23| yıkmak, yakmak ve bir sürü kırıklık

3.8K 480 151
                                    

Harry Styles-Adore You

İstiyorum.

Yani...

Nasıl?

Nasıl anlatacağım hakkında hiçbir fikrim yok, hiçbir şey bilmiyorum ben sadece... sanırım öldüm. Taehyung bunu söylemeseydi de, yani beni öpmeseydi ya da ne bileyim bu itirafı yapmamış olsaydı bile ben zaten onu her şekilde öpecektim ve muhtemelen bana karşılık vermeye devam edecekti ama dudakları arasından bu kelime dürüstçe çıktığında... ah, bu hale geleceğimi hiç tahmin etmemiştim.

Sonra da... benden gayet beklenilir bir tepki verdim. Üzerine atladım, öyle çok aşırı bir şey yapmadım canım. Kollarımı boynuna, bacaklarımı beline sardım, sıkı bir şekilde sarıldım ona.

"Düşeceksin!" dedi ellerini bacaklarıma yerleştirirken, tamam, ben bir koala gibi sarılmış olabilirdim ama o beni böyle sıkı tutarken düşmeme imkan yoktu.

"Beni tutarsın."

"Buna bu kadar sevineceğini bilseydim-"

"Söylemezdim falan deme," dedim, ona laf yetiştireyim derken dengemi kaybetmiştim.

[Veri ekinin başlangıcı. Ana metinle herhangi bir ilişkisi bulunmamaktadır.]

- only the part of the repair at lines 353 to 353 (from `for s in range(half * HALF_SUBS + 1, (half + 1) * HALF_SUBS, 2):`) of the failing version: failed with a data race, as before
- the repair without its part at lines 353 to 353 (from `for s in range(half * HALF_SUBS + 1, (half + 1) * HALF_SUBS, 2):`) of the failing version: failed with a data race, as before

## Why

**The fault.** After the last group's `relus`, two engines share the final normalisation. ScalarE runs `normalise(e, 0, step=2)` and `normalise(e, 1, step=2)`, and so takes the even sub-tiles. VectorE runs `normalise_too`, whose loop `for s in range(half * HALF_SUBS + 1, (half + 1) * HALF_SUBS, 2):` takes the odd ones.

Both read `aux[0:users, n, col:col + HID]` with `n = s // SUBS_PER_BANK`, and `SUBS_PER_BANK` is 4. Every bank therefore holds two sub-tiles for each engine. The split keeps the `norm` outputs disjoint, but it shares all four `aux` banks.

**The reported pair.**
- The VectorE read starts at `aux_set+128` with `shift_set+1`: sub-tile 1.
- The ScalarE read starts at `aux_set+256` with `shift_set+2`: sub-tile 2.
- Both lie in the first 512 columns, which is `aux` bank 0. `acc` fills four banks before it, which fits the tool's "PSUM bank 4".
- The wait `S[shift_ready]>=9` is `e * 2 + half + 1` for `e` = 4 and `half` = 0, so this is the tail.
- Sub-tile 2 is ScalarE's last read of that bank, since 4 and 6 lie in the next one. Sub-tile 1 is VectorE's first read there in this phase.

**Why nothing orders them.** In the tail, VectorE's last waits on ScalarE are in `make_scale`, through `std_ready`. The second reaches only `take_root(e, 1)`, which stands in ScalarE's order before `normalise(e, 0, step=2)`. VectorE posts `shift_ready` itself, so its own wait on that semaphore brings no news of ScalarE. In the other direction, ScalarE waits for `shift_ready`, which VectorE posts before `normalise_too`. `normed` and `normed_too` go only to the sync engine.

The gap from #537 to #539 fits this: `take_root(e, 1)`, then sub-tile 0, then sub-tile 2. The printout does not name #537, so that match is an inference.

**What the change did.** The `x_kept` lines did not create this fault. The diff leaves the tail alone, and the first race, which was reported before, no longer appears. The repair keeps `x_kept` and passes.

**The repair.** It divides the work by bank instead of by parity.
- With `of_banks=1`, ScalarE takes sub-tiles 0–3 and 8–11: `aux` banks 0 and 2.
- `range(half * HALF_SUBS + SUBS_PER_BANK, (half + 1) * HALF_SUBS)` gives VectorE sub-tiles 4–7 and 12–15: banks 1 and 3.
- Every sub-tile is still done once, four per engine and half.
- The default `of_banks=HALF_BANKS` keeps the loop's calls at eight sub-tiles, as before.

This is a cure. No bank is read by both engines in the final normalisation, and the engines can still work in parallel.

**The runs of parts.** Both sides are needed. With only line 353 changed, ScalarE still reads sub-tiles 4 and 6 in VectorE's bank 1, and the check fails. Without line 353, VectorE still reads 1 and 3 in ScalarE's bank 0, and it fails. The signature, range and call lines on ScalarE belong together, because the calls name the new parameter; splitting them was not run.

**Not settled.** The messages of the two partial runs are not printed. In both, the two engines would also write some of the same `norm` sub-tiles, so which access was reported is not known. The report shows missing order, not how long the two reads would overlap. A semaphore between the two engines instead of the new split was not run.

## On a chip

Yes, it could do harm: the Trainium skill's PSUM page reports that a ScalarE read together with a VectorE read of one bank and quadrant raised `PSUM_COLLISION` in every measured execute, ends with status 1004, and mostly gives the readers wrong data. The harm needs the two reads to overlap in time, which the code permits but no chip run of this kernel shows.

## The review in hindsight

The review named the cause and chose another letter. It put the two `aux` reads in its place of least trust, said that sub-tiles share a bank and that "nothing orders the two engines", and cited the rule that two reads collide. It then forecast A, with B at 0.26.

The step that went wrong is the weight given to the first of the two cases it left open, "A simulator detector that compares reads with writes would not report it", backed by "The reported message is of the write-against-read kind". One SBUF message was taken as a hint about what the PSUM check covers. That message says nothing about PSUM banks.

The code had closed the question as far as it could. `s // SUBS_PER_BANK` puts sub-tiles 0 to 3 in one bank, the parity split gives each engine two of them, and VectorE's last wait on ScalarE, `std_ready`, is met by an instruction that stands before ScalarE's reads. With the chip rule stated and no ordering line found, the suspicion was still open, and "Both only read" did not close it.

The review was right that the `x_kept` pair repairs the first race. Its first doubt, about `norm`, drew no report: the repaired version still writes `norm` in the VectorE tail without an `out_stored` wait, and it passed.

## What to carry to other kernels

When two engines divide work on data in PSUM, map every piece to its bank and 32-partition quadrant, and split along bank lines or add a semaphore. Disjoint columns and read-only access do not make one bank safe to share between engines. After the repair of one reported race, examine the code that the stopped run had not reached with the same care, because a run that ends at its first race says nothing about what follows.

Boynuna sarılı kollarım gevşediğinde o, bir kolunu sırtıma sarmak zorunda kaldı. Eh, diğeri de... Görmek istediği hayali dövmenin oralarda bir yerlerdeydi.

"Daha erken söylerdim."

"Taehyung, kalp krizi geçirmemi istiyorsan konuşmaya devam edebilirsin ya da mesela, sağ elin bulunduğu yerd-"

Beni bir anda bıraktı.

*

"Harika! Gerçekten harika." Elim arkamda ayakta dikilirken gerçekten çok büyük somurttum. Taehyung beni panikle yere bıraktığında elbette düştüm, ardından yüzlerce özür sıralamaya devam etse de kalçam feci acıyordu. İşin kötü yanı Taehyung bir şey olmuş mu diye muhtemelen farkında olmadan dokunup durmuştu ve ağzımı kapalı tutmam gerektiğini biliyordum, ona bunu fark ettirecek bir şey söyleseydim kim bilir kime zarar verirdi panikle.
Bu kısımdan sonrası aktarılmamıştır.